A **fresh** read that lands on an oversized cluster needs **no change**: it returns the
first `cap` ties, `ComputeResumeCursor` stores `(T, cap)`, and the *next* (resume) read
hits the stuck branch — which now over-fetches. The `(T, N)`/`skip >= clusterCount`
degenerate self-heals (slice empty → drained branch → advance past T).
### Testing (WS-A)
- Pure `HistoryPaging.SliceTieCluster` unit tests: mid-cluster slice, last (short) slice +
advance-past-T, exact-cap-boundary, `skip >= clusterCount` self-heal, `T == endUtc`
terminal, drained-with-window-left emits CP.
- `ServeRawPaged` integration vs a fake `IHistorianDataSource` returning an oversized
cluster (cluster bigger than cap at one timestamp): assert the full cluster is paged out
across N resumes with no duplicates/drops, then the window past T is read, then terminal —
and that `> MaxTieClusterOverfetch` still loud-fails.
- Regression: the existing small-tie-cluster + normal Raw paging tests stay green.
---
## WS-B — AbCip + TwinCAT UDT member-paths
### Problem
Both §2 lines point to the **same feature** — make individual UDT members addressable:
- **AbCip** (`stillpending.md:50`): bare-name read of a member-bearing UDT returns
`BadNotSupported` (`AbCipDriver.cs:515-522`); UDT type maps to a `String` placeholder
(`AbCipDataTypeExtensions.cs:33`). *"Must address individual member paths."*
- **TwinCAT** (`stillpending.md:51`): pre-declared Structure tags are **rejected** at parse
(`TwinCATDriverFactoryExtensions.cs:89-100`, by design — the error tells the operator to
*"discover UDT members individually"*); discovered UDTs/FBs are **silently skipped**
(`MapSymbolType``null``DiscoverAsync` drops, `AdsTwinCATClient.cs:349/364`).

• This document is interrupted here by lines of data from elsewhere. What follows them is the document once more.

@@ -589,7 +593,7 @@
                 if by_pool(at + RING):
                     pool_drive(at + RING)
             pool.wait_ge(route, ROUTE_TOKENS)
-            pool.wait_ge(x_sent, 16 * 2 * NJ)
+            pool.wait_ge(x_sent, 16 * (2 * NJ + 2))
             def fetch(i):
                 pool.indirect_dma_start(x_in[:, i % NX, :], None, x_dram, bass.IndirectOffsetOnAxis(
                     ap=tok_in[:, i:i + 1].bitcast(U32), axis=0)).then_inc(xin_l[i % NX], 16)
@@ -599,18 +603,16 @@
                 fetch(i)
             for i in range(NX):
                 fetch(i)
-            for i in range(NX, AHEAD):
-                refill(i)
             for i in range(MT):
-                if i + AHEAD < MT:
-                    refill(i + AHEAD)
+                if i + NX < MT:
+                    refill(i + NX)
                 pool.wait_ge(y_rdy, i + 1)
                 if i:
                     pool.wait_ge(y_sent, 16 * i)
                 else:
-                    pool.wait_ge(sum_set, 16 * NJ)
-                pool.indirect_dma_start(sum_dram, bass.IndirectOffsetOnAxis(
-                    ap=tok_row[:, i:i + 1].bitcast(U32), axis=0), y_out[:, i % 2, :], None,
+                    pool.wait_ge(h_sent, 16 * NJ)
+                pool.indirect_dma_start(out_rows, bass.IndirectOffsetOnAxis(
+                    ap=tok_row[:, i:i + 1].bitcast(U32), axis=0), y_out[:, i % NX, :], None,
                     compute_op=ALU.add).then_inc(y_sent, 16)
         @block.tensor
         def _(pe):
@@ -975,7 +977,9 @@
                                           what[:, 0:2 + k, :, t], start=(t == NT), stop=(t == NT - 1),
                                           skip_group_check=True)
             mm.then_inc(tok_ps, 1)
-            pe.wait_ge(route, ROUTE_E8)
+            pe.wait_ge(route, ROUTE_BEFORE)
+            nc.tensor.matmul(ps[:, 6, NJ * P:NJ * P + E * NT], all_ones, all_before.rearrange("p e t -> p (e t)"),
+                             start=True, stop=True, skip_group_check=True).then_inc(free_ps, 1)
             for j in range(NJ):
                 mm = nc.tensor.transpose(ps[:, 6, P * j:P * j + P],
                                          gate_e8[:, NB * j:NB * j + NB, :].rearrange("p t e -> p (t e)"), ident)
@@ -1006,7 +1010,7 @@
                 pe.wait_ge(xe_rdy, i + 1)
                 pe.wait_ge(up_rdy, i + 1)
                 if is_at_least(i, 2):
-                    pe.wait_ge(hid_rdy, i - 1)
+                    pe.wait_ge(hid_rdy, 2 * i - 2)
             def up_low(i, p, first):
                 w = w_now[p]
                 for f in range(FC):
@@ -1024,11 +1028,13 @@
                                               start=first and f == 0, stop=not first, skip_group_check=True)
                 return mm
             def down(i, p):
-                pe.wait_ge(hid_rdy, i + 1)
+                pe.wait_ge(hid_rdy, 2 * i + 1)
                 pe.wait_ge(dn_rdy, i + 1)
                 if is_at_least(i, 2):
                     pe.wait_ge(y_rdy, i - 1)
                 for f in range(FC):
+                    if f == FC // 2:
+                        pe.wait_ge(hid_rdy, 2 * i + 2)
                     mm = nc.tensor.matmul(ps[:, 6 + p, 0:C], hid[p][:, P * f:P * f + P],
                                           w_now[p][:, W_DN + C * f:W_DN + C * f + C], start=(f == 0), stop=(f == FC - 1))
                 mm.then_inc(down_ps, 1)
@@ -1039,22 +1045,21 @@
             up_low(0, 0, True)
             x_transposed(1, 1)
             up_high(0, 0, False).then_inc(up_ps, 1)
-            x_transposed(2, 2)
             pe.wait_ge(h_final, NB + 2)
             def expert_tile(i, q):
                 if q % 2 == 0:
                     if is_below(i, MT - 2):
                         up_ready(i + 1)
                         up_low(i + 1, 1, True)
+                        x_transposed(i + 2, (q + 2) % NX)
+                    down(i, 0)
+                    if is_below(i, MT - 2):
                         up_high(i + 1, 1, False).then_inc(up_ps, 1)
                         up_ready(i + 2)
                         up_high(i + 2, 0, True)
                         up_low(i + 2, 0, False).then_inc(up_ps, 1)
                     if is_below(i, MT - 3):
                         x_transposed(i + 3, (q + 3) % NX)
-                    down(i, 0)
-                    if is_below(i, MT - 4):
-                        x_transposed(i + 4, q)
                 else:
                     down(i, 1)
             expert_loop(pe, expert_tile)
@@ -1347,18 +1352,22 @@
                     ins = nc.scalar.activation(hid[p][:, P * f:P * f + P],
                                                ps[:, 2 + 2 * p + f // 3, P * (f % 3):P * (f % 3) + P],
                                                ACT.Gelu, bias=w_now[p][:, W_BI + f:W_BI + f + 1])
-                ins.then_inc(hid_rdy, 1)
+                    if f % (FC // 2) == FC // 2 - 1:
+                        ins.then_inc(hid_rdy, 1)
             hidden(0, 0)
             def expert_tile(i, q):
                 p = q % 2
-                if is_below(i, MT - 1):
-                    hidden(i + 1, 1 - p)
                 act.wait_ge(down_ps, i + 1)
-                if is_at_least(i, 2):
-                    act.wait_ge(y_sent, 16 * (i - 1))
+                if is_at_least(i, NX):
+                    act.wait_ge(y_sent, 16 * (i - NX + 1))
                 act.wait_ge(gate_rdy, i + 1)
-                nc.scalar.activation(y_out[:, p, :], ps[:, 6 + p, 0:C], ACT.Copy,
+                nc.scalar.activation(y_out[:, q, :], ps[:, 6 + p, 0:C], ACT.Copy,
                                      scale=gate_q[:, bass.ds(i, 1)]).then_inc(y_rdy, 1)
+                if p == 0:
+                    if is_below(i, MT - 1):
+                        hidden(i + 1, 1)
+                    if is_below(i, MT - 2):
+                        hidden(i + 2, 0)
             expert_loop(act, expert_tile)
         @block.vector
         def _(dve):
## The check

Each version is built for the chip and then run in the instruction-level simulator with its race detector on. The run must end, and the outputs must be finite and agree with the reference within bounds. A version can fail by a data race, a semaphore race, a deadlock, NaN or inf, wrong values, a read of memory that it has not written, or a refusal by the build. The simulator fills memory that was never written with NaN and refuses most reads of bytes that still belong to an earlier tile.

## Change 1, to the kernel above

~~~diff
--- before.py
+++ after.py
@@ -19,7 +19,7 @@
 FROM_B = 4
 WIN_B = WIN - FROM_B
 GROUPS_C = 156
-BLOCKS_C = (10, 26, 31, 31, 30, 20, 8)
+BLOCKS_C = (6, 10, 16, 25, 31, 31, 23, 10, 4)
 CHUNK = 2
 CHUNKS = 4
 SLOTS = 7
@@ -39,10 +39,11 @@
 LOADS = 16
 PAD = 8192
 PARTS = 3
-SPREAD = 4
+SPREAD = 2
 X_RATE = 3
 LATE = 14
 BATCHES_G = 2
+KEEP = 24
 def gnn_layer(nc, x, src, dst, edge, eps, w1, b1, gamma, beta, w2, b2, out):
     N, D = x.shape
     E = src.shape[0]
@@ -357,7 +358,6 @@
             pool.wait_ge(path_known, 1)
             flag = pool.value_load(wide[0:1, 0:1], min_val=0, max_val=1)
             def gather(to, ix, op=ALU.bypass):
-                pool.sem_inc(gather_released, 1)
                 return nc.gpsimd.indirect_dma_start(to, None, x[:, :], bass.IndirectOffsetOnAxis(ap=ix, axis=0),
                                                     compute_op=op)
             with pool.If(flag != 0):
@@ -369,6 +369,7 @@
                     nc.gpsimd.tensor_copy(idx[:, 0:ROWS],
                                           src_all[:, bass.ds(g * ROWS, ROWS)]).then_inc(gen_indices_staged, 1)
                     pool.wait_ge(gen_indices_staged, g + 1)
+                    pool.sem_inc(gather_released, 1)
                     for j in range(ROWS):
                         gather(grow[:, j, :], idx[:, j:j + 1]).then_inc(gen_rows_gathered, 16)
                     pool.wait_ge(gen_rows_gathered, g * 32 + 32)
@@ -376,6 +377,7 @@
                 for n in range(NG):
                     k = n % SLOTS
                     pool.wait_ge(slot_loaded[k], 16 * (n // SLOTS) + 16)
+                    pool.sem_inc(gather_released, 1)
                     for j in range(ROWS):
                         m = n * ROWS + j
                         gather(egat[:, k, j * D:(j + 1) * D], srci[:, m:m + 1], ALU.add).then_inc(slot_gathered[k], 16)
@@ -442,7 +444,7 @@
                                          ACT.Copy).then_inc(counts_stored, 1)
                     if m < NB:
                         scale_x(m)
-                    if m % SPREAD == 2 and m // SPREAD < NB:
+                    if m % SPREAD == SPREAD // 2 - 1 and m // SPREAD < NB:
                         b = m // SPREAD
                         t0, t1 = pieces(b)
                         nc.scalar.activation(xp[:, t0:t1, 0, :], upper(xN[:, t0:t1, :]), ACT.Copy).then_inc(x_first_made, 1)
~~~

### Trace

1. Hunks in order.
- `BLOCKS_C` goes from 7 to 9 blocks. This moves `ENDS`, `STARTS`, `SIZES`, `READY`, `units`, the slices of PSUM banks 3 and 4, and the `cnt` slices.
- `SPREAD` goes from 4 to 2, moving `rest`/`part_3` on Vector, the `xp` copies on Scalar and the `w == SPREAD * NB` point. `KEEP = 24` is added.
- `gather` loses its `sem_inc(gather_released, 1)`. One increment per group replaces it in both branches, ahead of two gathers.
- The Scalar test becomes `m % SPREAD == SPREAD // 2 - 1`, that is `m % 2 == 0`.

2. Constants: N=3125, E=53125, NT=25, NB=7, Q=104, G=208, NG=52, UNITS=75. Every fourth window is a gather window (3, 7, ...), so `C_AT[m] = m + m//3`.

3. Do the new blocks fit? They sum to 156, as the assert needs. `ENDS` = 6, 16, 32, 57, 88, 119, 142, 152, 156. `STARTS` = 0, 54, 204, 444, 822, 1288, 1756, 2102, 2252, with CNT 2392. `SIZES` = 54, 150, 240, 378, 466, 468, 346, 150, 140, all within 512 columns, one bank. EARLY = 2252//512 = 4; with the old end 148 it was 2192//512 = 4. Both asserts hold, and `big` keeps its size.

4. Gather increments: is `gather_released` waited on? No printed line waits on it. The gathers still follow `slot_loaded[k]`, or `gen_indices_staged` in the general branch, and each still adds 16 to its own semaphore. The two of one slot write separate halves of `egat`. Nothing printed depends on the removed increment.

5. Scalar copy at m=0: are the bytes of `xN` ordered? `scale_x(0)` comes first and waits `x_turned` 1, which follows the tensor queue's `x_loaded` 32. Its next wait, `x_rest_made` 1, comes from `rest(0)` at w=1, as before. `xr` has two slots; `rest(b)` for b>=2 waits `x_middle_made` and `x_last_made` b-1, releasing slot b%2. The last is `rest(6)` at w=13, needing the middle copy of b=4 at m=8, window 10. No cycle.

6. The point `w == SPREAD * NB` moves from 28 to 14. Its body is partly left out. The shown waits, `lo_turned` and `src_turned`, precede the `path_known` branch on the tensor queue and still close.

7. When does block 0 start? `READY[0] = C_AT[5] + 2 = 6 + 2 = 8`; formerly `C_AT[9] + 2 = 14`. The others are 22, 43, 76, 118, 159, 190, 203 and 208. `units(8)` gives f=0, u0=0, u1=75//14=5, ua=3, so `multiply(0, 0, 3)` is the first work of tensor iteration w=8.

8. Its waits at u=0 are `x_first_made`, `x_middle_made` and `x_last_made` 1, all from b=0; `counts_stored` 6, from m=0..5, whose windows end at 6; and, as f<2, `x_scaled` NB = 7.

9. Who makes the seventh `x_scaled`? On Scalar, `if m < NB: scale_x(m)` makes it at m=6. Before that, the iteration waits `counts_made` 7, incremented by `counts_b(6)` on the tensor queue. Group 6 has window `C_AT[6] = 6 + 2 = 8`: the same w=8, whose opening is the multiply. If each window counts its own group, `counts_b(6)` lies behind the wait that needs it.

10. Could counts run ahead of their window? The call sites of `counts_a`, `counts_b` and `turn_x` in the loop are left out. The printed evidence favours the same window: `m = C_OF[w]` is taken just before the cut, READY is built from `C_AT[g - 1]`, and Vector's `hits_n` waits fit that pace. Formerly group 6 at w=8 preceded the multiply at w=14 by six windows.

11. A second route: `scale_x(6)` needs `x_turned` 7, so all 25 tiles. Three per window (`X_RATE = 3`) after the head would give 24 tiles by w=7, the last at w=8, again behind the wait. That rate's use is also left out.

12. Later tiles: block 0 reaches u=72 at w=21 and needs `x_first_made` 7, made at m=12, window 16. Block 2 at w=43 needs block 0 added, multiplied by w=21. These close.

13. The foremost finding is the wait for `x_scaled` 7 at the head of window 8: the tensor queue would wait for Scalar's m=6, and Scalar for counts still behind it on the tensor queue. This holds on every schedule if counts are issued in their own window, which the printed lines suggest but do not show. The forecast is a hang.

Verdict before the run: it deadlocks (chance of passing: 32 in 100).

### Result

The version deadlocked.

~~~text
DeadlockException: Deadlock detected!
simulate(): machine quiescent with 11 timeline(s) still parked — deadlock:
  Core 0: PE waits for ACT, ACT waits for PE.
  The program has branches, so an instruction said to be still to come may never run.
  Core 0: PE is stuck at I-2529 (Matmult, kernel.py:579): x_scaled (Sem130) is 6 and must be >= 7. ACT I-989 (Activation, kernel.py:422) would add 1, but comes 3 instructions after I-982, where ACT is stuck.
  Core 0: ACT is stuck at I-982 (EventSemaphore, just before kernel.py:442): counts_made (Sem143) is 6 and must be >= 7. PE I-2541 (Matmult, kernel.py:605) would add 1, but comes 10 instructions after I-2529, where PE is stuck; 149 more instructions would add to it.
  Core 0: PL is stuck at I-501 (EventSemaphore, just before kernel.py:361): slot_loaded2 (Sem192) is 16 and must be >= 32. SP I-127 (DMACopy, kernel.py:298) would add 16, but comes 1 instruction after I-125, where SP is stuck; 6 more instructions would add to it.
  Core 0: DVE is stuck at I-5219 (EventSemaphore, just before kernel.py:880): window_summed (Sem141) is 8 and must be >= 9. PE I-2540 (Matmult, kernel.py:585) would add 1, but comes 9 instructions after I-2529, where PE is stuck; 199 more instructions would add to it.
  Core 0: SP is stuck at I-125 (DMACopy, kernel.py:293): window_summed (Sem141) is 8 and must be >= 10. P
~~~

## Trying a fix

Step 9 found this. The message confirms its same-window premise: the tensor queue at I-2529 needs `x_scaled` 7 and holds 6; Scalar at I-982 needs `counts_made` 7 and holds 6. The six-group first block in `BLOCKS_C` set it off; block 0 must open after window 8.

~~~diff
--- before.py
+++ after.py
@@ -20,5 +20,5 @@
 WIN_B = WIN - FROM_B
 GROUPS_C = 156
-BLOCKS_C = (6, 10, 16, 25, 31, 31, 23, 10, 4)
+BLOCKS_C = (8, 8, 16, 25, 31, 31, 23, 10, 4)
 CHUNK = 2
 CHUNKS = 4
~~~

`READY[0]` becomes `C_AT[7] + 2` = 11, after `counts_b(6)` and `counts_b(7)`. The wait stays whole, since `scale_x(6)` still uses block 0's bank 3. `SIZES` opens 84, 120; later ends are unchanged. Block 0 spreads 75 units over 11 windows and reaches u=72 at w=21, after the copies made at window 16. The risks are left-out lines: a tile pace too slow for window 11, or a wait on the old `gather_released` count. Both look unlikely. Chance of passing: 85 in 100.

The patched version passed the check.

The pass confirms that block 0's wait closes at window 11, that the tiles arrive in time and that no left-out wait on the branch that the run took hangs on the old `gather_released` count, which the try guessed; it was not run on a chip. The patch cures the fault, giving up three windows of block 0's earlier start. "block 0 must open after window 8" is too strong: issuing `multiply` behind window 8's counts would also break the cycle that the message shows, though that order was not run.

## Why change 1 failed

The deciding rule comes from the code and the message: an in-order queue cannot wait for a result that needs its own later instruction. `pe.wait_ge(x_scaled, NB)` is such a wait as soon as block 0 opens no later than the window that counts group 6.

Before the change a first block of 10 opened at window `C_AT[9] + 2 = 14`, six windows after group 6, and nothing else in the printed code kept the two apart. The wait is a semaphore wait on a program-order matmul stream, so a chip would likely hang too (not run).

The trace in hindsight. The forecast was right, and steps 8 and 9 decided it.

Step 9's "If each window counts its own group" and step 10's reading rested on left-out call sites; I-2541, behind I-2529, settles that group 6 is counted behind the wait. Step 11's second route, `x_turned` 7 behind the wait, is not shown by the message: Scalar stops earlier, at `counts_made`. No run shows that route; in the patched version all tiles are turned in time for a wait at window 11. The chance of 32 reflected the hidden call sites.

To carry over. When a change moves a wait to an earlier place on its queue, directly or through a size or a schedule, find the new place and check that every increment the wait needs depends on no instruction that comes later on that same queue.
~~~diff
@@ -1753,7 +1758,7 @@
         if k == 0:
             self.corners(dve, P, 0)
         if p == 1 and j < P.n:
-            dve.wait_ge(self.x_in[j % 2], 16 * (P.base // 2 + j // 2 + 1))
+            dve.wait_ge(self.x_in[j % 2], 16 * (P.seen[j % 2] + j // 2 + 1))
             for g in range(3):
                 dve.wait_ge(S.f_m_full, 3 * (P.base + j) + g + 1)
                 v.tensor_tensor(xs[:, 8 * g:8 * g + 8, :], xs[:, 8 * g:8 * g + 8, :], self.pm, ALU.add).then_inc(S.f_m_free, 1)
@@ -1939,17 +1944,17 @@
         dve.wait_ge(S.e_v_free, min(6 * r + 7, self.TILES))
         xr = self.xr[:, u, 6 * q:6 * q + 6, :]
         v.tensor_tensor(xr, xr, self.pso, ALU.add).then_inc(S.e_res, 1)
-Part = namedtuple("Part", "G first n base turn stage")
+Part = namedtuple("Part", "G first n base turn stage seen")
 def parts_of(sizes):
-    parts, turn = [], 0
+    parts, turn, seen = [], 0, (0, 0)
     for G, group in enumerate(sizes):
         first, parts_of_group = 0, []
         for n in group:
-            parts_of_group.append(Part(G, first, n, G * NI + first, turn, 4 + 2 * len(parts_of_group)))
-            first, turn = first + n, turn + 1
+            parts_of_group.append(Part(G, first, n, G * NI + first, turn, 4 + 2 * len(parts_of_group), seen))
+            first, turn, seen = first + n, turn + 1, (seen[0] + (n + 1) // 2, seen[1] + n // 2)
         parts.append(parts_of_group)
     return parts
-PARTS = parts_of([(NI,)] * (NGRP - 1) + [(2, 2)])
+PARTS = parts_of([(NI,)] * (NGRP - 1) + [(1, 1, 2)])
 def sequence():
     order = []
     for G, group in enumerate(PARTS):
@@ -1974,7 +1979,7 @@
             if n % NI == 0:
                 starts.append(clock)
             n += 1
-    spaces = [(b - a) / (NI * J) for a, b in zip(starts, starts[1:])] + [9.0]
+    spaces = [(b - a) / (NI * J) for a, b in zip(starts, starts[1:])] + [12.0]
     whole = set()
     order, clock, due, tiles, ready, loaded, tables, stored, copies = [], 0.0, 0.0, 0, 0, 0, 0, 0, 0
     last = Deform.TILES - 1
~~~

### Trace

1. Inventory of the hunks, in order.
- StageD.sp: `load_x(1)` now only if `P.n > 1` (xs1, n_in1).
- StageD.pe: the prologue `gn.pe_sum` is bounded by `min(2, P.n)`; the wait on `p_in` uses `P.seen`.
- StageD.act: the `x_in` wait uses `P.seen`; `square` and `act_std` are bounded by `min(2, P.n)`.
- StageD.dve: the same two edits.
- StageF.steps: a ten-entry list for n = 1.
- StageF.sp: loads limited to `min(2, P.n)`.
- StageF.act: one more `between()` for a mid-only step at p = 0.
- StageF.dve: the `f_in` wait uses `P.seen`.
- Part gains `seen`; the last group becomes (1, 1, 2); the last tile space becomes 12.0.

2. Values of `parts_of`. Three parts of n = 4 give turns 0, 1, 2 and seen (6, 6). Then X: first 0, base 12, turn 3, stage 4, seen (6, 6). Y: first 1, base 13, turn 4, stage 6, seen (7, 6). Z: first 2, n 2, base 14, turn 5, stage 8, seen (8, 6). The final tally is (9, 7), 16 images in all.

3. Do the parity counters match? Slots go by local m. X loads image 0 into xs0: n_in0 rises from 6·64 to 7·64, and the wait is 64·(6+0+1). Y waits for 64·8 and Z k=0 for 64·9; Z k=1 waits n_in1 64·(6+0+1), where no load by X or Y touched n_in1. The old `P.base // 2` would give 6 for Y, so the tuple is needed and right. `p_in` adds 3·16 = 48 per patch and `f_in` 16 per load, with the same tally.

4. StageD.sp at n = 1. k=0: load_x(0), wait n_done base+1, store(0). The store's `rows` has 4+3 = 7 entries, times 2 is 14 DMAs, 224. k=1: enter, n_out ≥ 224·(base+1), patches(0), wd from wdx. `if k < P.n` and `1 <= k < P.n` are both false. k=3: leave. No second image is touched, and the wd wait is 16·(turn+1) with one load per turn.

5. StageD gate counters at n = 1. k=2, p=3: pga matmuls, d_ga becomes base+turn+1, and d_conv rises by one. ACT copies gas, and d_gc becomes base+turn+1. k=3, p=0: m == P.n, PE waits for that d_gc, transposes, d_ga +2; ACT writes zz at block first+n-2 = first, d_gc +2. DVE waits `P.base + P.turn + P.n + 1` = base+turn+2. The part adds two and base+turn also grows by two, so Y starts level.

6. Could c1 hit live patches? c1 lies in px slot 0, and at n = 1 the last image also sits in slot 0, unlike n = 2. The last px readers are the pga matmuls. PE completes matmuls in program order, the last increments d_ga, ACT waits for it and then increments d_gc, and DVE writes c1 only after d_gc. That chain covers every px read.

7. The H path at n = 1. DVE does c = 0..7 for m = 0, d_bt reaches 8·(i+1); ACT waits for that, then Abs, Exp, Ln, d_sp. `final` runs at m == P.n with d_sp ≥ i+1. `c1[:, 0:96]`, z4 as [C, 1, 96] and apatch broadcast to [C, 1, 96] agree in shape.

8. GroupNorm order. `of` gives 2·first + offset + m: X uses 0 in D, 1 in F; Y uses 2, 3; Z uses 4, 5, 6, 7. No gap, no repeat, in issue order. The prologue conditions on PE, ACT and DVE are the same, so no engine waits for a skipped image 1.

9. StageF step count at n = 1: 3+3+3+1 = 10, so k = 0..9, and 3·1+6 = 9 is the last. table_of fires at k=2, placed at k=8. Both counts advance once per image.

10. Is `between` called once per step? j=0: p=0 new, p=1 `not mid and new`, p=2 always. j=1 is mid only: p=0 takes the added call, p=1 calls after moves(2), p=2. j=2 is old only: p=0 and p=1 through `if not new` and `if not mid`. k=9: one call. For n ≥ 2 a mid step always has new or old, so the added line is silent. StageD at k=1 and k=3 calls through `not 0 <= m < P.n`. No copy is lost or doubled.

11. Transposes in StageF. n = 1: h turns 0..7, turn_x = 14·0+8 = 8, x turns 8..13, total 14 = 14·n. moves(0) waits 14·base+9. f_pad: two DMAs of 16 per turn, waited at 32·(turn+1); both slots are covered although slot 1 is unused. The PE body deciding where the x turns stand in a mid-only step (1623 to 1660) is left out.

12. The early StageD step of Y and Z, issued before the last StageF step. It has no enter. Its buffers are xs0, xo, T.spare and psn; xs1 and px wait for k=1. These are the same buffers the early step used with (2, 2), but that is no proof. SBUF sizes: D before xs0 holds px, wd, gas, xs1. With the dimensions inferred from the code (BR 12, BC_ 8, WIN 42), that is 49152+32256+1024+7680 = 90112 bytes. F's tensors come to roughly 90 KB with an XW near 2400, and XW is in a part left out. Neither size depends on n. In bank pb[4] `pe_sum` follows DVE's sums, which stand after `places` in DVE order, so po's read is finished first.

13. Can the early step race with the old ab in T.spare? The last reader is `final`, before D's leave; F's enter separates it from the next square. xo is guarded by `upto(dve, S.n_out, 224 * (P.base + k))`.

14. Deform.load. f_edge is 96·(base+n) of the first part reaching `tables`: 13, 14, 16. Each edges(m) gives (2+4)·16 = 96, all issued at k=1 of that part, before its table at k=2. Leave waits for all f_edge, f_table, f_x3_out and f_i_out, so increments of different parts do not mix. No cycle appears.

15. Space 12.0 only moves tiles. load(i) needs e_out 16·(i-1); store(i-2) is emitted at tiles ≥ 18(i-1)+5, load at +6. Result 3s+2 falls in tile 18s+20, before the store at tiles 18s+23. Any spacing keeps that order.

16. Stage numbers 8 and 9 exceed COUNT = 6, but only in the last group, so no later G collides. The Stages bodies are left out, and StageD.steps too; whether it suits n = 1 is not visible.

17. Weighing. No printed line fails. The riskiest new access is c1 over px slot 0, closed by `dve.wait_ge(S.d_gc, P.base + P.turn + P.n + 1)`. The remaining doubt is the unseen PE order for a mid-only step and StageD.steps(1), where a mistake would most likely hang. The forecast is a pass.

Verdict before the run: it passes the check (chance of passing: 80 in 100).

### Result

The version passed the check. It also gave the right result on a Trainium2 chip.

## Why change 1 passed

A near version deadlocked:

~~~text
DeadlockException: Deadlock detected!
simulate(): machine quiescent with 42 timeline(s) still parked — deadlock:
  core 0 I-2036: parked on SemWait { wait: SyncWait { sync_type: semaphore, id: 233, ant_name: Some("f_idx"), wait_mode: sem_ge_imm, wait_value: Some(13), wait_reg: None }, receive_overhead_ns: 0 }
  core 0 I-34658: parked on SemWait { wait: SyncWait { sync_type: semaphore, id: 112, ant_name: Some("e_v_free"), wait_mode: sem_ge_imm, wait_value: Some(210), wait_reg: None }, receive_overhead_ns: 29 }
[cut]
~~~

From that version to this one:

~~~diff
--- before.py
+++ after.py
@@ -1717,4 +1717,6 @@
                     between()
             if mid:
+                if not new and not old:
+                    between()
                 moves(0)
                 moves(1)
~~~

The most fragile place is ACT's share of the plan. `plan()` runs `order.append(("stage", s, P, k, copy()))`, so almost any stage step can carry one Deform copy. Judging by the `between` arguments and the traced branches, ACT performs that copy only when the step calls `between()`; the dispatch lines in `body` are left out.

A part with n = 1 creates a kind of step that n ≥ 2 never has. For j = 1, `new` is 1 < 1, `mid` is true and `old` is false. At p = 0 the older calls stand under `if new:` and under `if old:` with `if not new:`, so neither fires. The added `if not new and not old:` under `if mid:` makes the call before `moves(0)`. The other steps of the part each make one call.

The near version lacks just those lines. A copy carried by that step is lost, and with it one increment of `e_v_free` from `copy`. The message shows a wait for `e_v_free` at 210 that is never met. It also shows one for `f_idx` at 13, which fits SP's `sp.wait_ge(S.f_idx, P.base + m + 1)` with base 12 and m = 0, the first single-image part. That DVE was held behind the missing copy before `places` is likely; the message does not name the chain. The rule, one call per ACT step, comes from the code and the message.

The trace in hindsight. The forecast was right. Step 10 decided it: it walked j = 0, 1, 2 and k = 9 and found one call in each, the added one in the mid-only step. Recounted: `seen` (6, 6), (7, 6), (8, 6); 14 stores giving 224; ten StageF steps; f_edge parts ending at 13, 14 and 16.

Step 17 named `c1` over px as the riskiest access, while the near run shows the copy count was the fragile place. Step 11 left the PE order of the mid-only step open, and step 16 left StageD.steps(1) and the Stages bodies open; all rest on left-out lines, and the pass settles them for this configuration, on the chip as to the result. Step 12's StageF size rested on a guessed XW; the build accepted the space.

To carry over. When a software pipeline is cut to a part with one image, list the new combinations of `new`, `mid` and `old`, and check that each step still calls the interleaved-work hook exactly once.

**Both path parsers already handle member paths.** `AbCipTagPath.TryParse` /
`TwinCATSymbolPath.TryParse` structurally parse `Motor.Speed.Setpoint` and reassemble the
exact native name libplctag (`ToLibplctagName`) / ADS (`ToAdsSymbolName`) read — proven by
the just-shipped bit-RMW work (which read/wrote `parent.bit` through these same surfaces).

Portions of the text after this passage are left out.